Sunday, October 4, 2009

Alice, Lewis Carroll, Wonderland, IKEA

This weekend I'm wondering about my "spatial awareness." I've always been fairly confident that I have beaucoups and to spare of this quality. Mostly because I always rock at anything involving hand-eye coordination - especially if there's a ball in the mix.

I have a good grasp of three-dimensional space. Heck, I can even parallel park, under pressure, on a busy street.

I remember those IQ tests they used to give us when we were kids. You know, where they'd show the picture of the odd-shaped colored blocks and I'd have to replicate the set-up while some psychologist held a stop-watch, muttered to himself, and wrote secretive little notes. I was always fast, and they'd want me to do it again because it wasn't what they were expecting from the grades on my report card.

But then IKEA invented a new test and kicked my confidence to the curb. All I can say is if I'd gone to elementary-school in Scandinavia I'd still be trying to test my way out of third grade!

Yesterday, Rebekah and I went to IKEA's big blue box to purchase a new office chair for my study. I found the chair I like, located my version of said swivel seat on aisle 45 and in bin 26, carried the box home, poured the contents out onto the living room floor, and proceeded to royally fail two hours of Spatial Awareness 101.
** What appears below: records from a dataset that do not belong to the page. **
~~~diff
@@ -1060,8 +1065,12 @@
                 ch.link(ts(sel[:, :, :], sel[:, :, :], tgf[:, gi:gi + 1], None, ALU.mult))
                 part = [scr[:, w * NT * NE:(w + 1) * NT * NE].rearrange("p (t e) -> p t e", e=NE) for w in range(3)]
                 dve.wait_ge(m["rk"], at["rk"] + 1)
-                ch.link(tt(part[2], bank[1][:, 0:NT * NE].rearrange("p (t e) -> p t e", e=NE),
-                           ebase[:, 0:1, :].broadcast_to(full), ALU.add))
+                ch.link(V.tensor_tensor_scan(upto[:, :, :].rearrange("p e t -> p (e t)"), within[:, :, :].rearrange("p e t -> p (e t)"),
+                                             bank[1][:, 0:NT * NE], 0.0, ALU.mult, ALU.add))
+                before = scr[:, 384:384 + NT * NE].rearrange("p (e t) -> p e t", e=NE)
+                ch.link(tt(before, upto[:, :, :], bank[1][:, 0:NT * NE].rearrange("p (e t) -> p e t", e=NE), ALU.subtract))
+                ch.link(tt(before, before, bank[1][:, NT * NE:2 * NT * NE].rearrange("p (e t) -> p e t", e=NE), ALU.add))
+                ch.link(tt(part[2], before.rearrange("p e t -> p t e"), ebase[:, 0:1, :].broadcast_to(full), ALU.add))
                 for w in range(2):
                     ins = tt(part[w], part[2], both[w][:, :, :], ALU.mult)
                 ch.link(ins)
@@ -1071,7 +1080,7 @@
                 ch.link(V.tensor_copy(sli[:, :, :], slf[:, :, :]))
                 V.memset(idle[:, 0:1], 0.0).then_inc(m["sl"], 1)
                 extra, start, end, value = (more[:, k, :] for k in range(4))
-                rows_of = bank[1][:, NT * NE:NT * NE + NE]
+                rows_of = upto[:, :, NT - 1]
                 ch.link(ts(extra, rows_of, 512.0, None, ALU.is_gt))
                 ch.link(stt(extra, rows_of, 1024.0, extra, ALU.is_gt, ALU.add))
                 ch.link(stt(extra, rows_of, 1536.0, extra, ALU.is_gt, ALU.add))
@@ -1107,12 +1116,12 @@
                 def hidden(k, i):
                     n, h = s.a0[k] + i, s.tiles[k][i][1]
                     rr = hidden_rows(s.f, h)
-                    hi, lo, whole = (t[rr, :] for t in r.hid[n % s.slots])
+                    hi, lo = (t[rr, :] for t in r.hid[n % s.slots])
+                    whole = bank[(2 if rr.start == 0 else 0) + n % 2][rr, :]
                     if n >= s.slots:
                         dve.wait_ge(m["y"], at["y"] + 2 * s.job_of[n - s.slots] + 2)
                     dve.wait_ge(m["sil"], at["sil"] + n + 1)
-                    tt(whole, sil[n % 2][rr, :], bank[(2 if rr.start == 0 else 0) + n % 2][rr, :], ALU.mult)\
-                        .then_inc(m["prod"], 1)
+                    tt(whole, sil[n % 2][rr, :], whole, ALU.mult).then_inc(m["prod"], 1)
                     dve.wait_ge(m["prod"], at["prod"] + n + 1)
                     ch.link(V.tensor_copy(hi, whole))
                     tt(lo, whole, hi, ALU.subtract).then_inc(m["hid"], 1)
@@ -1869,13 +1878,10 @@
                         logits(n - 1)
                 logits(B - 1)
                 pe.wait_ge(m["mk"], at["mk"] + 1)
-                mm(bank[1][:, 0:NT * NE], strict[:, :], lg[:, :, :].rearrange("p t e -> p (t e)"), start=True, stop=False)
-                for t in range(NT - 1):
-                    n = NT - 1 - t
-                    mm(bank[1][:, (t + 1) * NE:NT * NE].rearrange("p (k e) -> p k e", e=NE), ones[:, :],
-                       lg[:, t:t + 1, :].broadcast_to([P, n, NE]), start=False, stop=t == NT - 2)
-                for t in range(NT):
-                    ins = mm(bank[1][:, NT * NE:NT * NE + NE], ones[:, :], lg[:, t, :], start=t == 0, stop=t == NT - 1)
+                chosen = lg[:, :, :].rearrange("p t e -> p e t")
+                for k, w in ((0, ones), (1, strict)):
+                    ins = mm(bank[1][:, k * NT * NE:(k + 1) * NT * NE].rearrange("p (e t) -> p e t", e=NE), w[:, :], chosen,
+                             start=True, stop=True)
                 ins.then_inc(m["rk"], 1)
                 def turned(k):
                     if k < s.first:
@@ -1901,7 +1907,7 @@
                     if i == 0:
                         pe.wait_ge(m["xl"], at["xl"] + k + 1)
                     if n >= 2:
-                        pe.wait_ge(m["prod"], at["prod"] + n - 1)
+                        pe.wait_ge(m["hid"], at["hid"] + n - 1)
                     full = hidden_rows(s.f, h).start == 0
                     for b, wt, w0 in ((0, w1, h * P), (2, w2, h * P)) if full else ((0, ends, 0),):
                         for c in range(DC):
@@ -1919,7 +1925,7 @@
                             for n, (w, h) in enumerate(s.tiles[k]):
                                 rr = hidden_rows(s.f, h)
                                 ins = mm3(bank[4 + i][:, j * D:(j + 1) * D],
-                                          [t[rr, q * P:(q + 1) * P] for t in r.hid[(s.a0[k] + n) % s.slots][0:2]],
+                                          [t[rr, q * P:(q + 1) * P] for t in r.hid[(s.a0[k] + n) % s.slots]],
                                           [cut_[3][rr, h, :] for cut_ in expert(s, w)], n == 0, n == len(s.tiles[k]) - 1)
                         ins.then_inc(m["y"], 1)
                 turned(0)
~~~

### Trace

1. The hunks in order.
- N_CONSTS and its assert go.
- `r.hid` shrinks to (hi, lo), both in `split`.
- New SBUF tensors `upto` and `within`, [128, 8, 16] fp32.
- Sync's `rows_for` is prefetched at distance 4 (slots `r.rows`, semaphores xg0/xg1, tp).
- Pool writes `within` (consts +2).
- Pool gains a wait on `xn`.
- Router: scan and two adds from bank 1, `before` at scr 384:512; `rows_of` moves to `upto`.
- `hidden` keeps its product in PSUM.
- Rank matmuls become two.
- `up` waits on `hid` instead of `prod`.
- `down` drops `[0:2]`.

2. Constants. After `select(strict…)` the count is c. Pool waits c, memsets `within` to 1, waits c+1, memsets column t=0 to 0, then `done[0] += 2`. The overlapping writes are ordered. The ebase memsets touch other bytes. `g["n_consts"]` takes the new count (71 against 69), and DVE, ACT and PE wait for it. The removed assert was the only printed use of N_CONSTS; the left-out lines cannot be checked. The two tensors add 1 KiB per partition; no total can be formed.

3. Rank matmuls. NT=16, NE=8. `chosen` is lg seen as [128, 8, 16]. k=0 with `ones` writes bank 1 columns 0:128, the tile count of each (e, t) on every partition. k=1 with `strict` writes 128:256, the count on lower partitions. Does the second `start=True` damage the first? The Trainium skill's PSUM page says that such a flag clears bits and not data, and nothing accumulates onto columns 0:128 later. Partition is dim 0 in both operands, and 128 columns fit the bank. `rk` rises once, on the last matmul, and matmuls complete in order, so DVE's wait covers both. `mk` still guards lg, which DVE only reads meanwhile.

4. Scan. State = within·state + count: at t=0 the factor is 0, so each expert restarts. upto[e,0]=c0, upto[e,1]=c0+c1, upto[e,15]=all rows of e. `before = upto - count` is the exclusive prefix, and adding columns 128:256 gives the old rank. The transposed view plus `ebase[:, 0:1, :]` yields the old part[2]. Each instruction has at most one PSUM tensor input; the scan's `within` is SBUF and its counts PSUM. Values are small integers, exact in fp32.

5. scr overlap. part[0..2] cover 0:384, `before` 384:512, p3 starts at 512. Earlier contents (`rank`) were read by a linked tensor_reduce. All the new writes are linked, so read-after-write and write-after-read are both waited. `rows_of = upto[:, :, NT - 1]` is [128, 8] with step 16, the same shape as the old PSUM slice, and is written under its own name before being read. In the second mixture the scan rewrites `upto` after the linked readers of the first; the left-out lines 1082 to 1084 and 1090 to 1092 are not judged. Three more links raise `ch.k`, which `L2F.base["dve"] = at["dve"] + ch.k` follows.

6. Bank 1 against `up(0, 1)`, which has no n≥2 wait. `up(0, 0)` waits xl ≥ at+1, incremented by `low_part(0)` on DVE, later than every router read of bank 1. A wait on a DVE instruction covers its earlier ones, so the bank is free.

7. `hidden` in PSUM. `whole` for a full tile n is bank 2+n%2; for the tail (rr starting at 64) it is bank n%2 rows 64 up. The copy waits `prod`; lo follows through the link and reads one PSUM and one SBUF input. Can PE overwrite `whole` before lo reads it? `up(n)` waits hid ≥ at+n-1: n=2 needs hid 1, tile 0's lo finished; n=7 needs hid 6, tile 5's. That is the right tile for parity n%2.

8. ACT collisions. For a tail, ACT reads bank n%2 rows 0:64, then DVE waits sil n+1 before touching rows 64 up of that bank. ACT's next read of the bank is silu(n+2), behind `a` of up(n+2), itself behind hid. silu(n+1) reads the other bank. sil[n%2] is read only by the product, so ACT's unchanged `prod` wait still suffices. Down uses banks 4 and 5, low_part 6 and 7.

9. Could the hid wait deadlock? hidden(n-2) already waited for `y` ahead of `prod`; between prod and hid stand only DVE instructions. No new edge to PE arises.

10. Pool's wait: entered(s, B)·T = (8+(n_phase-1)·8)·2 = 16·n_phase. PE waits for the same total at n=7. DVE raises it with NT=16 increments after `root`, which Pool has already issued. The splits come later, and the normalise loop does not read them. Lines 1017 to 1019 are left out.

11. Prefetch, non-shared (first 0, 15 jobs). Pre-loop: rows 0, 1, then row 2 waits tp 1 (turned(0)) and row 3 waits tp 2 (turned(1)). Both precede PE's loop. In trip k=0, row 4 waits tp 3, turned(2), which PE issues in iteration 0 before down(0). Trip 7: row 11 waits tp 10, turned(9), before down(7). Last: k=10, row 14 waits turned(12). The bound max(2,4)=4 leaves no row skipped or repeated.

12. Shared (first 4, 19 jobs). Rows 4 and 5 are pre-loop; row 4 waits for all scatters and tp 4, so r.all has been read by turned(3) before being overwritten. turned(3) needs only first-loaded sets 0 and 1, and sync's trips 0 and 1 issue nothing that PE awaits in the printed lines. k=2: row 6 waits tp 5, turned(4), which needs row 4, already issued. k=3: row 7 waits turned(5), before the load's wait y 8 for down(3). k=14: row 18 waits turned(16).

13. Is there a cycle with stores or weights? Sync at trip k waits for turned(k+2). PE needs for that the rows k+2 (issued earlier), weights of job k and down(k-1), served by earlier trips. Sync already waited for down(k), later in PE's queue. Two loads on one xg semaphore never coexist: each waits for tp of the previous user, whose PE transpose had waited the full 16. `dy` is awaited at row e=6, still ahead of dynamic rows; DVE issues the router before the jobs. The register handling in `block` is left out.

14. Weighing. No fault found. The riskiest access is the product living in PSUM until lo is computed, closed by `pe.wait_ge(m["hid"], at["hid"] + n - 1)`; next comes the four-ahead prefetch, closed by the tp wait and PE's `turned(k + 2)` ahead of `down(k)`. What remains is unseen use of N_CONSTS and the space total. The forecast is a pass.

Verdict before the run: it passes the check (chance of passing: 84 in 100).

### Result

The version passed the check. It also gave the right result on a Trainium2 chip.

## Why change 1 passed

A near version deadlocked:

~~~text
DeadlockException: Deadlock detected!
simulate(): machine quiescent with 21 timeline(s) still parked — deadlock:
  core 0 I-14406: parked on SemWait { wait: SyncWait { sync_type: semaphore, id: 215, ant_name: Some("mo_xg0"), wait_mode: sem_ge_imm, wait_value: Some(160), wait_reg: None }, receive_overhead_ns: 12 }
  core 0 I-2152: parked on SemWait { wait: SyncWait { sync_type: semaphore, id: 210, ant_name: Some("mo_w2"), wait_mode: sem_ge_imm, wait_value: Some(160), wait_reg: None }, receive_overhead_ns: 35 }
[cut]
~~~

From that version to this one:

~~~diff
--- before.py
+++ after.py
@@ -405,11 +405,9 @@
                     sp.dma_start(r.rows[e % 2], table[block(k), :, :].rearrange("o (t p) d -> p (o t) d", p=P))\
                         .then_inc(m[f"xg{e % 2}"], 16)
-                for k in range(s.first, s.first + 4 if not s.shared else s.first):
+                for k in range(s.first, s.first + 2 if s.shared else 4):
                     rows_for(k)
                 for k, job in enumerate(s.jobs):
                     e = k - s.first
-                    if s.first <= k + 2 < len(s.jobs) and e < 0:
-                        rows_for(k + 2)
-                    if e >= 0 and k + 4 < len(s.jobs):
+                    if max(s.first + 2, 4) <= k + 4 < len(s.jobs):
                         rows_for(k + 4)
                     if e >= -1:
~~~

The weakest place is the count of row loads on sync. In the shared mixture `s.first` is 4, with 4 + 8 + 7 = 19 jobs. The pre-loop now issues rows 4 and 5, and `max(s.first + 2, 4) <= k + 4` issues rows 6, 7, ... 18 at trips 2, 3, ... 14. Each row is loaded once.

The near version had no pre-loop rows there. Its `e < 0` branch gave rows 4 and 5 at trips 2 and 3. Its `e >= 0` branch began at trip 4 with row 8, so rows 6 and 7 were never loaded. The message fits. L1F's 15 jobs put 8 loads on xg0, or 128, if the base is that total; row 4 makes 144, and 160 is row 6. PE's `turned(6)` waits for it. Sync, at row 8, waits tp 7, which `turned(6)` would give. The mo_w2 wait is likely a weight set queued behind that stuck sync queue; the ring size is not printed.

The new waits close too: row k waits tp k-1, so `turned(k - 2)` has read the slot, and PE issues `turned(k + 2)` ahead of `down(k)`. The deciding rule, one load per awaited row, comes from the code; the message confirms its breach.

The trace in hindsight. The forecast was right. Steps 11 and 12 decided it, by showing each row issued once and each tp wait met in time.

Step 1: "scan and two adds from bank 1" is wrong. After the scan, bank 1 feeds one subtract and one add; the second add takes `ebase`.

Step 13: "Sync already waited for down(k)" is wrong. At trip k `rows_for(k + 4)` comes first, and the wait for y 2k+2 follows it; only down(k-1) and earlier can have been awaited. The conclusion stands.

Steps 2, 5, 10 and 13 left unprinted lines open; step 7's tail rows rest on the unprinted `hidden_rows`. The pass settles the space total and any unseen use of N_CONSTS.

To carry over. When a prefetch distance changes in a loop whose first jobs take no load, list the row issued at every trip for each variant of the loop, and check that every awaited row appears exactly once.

And I thought I was good at this. But it was like, spatial awareness out the window:
  • "Sayonara, suckah"
  • "That's all she wrote!"
  • "In our world, 2 + 2 sometimes = 3.7."
  • "Welcome to Wonderland, Alice."
And it wasn't as if there were that many parts. It's just that the pictures - and that's all there were - all looked like optical illusions. I could look at the diagram, I could imagine my pieces setting together like that... But then there was what actually happened, when I attempted to unite the parts in some kind of a meaningful relationship. A three-dimensional chair? Something that looks like the picture in the catalog? I don't think so!

Eventually, more by a process of elimination than anything else, my chair "found itself" in some kind of existential moment of self-affirmation.

I, on the other hand, am still scratching my head.